Turning to share the personal nature of the advice, she touched his smooth chin with her knuckle and a smile that made him wish they were not related. 'We've come a long way, Bran, son of Brigg,' she said. 'I think we may have redeemed ourselves, after our six successful years. I'm sure you're right. What is there for us to fear?'

Bran could have explained, but now was not the time for that. Six years ago they had been brought here to Coria to establish a small weaving shop, just as she had suggested. They had not been left penniless or ill equipped, but nor had they found that first year easy, for they could scarcely make the beautiful hooded cloaks of waterproof wool fast enough to keep up with the demand, and they had taken on two local women to help them.

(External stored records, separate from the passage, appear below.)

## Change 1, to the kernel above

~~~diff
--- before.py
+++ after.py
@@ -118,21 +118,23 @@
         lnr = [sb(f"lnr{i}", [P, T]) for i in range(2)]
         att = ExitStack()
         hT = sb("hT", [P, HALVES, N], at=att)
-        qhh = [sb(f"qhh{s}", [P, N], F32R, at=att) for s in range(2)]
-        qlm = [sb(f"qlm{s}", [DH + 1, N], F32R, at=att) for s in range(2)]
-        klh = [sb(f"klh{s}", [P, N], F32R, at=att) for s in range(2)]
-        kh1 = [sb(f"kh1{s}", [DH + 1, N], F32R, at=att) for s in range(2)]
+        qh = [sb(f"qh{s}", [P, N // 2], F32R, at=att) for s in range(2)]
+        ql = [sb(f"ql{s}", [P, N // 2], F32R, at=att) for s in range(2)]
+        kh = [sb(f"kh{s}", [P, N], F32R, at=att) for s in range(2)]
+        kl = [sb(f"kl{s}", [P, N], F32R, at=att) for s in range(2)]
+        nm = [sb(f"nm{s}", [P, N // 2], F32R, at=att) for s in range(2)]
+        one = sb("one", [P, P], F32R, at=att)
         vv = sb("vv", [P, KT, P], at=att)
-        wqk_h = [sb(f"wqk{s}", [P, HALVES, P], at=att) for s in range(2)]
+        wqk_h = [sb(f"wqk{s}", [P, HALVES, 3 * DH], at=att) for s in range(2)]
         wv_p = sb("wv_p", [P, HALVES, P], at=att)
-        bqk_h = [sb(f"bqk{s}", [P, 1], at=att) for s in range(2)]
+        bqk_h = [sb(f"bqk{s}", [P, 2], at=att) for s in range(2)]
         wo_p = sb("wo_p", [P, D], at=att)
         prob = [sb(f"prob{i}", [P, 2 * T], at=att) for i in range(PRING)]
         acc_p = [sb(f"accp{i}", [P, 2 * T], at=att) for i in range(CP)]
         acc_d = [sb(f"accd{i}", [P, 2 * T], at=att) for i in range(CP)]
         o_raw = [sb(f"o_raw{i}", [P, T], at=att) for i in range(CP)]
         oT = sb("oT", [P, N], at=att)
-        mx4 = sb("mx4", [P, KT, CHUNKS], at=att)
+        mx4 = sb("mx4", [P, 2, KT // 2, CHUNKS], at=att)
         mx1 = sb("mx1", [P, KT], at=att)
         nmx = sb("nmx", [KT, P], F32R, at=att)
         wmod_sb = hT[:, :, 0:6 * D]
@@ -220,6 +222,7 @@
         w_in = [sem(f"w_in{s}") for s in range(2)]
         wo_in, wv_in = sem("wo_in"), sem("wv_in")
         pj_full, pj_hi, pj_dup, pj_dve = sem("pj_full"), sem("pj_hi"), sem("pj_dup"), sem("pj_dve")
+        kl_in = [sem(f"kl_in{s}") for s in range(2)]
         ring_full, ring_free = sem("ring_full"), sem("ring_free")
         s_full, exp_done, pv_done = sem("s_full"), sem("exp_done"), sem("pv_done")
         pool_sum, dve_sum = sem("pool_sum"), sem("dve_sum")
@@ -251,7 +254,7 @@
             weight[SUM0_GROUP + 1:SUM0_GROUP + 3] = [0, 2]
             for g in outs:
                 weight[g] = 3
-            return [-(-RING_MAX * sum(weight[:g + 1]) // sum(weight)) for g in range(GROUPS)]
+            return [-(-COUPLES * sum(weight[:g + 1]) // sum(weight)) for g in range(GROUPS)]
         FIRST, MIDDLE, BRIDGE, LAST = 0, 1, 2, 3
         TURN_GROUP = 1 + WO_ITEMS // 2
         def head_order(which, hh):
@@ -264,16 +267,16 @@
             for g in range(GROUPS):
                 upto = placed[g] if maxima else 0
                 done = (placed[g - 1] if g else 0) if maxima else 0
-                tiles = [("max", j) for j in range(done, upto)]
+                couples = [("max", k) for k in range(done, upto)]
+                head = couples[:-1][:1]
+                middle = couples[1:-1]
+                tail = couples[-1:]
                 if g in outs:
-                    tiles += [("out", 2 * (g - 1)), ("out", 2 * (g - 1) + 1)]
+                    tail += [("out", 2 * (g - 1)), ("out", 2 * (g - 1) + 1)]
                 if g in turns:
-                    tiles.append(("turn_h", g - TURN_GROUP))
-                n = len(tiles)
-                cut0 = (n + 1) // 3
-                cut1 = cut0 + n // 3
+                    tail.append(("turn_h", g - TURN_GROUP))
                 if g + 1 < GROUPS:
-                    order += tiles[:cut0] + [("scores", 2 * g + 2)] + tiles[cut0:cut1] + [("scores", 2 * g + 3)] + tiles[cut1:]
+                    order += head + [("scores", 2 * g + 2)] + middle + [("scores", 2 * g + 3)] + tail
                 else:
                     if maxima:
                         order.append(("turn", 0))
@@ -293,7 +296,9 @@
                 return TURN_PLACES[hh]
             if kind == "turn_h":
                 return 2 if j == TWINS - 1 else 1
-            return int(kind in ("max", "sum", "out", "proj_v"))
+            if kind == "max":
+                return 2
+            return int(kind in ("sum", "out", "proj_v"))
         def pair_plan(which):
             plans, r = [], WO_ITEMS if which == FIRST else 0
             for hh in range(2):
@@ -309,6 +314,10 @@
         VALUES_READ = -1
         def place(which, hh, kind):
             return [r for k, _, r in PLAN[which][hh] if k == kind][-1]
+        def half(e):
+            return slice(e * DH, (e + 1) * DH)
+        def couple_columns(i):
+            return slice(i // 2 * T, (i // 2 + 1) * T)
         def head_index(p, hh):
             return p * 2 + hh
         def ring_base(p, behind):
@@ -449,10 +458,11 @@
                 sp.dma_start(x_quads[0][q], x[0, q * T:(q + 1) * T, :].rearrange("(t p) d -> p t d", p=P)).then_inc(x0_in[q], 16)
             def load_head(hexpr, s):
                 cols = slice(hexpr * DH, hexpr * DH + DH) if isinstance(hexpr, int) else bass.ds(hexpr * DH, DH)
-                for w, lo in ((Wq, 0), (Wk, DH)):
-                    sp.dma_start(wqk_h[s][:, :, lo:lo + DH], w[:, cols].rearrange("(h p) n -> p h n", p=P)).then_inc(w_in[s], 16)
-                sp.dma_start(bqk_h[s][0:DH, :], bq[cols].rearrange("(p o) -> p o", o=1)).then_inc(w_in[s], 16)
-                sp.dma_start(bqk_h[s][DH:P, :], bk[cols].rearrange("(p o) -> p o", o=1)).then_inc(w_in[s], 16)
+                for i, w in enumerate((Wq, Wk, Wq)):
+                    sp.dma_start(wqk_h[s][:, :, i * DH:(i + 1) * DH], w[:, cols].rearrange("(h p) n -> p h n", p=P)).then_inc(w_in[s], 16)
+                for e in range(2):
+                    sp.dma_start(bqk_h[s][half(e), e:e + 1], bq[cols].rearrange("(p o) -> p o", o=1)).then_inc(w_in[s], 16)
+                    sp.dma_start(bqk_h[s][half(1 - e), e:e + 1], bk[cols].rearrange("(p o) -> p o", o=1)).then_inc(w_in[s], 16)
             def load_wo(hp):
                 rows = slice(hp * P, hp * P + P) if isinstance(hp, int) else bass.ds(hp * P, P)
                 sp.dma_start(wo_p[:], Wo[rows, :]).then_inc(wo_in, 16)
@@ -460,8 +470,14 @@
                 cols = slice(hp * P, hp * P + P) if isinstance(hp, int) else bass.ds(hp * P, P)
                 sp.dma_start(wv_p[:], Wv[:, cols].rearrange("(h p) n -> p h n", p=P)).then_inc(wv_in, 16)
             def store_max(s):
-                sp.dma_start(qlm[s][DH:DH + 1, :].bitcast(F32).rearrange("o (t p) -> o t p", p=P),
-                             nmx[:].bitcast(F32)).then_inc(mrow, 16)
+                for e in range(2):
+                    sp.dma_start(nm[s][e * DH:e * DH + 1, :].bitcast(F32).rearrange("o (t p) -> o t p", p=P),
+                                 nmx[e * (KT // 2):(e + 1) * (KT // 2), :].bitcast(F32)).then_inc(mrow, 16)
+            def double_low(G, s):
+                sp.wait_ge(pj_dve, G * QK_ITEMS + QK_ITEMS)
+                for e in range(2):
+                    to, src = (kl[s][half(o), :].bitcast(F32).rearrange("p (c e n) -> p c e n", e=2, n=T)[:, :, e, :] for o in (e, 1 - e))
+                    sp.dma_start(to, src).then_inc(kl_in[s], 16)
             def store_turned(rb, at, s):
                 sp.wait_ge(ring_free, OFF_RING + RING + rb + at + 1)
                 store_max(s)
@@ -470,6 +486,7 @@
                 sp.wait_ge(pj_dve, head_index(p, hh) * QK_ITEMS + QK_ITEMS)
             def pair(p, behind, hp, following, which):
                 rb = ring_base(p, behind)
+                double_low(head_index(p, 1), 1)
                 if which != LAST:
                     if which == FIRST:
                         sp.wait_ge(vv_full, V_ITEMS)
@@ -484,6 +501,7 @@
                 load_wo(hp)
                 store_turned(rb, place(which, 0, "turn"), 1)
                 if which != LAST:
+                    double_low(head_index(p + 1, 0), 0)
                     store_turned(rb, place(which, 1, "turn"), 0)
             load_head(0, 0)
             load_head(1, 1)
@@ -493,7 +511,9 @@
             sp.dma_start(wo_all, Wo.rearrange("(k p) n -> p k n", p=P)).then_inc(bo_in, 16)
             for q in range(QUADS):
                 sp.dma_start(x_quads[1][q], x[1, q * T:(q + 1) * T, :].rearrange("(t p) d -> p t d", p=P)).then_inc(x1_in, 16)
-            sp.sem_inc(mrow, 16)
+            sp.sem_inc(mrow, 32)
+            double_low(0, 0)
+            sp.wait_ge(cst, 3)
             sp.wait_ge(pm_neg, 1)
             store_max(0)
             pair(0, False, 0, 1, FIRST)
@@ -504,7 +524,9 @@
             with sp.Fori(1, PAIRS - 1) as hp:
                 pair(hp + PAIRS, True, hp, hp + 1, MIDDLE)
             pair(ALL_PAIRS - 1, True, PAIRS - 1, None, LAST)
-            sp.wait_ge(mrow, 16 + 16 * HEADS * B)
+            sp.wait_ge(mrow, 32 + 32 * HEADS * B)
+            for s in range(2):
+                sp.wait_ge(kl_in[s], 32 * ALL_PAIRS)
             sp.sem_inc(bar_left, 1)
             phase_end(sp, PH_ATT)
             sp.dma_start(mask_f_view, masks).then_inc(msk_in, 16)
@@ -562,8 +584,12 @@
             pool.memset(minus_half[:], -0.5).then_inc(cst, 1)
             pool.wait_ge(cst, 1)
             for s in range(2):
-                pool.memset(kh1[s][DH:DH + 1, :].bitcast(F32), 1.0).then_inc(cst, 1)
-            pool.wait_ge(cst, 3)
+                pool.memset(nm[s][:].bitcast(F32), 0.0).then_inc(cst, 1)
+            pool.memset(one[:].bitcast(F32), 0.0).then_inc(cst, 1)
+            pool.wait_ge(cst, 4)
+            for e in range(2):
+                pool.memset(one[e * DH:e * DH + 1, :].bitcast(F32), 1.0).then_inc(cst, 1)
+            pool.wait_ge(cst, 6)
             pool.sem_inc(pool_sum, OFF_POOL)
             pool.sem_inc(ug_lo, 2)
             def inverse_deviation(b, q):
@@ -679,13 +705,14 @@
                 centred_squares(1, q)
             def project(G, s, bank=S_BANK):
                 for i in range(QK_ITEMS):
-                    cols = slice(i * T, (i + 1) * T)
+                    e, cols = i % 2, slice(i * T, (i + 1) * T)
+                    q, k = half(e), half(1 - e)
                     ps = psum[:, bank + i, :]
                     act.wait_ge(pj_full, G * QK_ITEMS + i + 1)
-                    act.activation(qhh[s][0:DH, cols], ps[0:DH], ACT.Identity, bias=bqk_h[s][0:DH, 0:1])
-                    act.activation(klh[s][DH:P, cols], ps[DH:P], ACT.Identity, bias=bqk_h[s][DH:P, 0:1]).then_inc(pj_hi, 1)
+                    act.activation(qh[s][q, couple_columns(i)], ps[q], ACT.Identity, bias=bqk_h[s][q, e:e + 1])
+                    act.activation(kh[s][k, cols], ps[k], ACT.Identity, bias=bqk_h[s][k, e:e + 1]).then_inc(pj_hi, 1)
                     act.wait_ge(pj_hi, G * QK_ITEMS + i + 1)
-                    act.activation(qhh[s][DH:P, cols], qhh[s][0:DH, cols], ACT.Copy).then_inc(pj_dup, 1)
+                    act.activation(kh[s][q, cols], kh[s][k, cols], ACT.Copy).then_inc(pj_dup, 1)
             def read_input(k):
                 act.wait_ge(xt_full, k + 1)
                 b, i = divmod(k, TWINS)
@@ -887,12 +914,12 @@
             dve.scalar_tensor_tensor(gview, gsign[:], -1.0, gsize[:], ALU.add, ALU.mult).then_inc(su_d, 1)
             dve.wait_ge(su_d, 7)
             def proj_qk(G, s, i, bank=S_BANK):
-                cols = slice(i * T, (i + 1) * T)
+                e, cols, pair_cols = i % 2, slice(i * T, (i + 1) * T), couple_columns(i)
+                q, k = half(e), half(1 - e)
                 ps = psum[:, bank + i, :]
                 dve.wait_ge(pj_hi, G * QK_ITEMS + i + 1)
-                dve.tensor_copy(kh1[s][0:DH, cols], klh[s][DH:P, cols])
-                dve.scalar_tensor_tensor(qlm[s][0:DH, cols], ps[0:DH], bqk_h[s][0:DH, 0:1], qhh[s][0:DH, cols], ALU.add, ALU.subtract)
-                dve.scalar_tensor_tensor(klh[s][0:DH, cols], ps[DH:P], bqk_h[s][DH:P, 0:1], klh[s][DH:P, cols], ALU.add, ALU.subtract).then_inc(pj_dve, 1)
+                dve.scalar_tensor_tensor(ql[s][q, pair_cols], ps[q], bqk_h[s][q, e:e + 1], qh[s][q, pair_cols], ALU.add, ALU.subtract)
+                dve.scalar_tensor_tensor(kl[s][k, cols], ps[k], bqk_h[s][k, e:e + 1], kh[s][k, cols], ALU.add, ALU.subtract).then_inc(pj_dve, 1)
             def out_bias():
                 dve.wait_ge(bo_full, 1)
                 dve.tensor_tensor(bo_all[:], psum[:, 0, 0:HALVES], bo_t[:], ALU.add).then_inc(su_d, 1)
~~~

The sudden eviction from close-knit family into the vast bewildering strangeness of town life had been even harder, especially for Dania who, as a chieftain's daughter, had expected to retain her high rank for the rest of her life. Now she was, if not exactly a nobody, an ordinary citizen subject to a host of restrictions far more irksome than any she'd been used to. Romanised British women, she discovered, did not enjoy the same status as hill-fort women, and the closeness that had sheltered her at Boar Hill had disappeared overnight. It was a terrible loss she had not anticipated when she had bargained for her life, for her parents and Somer had been her world to whom she had never needed to explain anything. Somer had stood up to protect her against Mog; he had been the one to arrange her new life. He was her hero, and it was to each other that they owed their existence. Daily, her scorn of the Roman invaders remained intact while she strived to rob them of every slip of the tongue that would help to build Somer's status as the most fearsome chieftain ever.